Yes, Bush appointed the PSC members who sometimes act like employees of the power and telephone companies they are supposed to regulate. But it was the Legislature that nominated them. The governor's choices are restricted to a list sent him by the Public Service Nominating Council, an obscure eight-member panel appointed by legislative leaders who more often than not have intended to please the utilities.

The bill approved by a Senate committee this month would keep the nominating council and create a new panel of House members and senators to make the actual PSC appointments. Nothing about this guarantees that the new committee would choose more wisely than the governor. History forewarns of the opposite: The Legislature has been a tool of the utilities far more often than governors have been. The Legislature, moreover, is for many reasons even less accountable to the public.

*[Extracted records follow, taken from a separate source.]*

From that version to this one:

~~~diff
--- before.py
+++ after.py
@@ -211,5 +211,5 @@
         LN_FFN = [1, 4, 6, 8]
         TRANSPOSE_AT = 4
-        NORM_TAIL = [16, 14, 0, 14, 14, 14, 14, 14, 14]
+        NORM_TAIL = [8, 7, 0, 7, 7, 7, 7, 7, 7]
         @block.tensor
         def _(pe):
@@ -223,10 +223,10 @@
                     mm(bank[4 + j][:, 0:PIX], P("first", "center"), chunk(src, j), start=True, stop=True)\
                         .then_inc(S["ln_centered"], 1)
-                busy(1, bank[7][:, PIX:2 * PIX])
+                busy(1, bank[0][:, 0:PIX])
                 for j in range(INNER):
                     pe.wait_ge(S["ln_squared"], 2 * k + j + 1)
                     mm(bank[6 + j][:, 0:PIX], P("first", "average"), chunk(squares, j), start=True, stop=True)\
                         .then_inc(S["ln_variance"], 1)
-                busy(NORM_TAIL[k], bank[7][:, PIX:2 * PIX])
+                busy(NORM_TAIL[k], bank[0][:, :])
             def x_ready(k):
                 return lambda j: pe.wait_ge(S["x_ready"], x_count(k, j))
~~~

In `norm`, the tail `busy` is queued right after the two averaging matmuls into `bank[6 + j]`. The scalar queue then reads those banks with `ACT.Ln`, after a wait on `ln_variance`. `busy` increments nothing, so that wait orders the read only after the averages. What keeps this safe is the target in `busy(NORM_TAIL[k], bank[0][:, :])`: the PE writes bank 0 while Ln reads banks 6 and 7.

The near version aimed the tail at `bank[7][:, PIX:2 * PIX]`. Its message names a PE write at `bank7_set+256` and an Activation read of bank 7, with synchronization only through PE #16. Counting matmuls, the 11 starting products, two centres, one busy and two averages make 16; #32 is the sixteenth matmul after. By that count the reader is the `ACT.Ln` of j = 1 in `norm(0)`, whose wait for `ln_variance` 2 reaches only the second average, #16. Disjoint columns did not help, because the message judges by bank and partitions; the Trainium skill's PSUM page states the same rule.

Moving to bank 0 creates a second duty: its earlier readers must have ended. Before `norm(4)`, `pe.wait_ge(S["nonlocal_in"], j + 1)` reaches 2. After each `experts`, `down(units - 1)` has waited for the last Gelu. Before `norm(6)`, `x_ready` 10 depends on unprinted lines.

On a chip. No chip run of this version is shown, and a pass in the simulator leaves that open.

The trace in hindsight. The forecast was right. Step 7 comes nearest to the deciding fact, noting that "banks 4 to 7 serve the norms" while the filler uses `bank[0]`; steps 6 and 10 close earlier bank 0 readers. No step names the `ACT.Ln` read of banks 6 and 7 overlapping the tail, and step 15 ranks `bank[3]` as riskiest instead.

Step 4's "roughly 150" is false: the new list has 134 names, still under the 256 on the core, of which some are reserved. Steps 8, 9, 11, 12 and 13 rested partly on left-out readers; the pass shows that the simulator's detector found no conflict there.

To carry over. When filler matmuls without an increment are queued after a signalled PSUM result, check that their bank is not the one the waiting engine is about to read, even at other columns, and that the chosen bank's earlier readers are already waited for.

The constitutional doctrine for the Senate proposal is that ratemaking and regulation are legislative functions that the lawmakers may either delegate or perform themselves. But imagine the parade of horribles if the Legislature were directly in the business of licensing and regulating banks and insurance companies. That should not be the case with telephone, gas, water or power companies, either.

It would be better to abolish the nominating council and give the governor undiluted responsibility for the qualifications and ethics of the PSC members he appoints. This would not be a blank check, because PSC appointees would remain subject to Senate confirmation. The next best alternative would be to put the governor and Cabinet in charge of the PSC, just as they are now with regard to insurance and banking. But in either case, Florida needs to rid itself of the nominating council.

One praiseworthy feature of the Senate bill would ban any industry figure from lobbying the PSC for two years after being found to be involved in a PSC member's ethics violation. But the bill also specifically allows PSC members to be wined and dined at industry-hosted events so long as everybody attending gets the same freebies or cut rates. PSC members should not be indulging, period.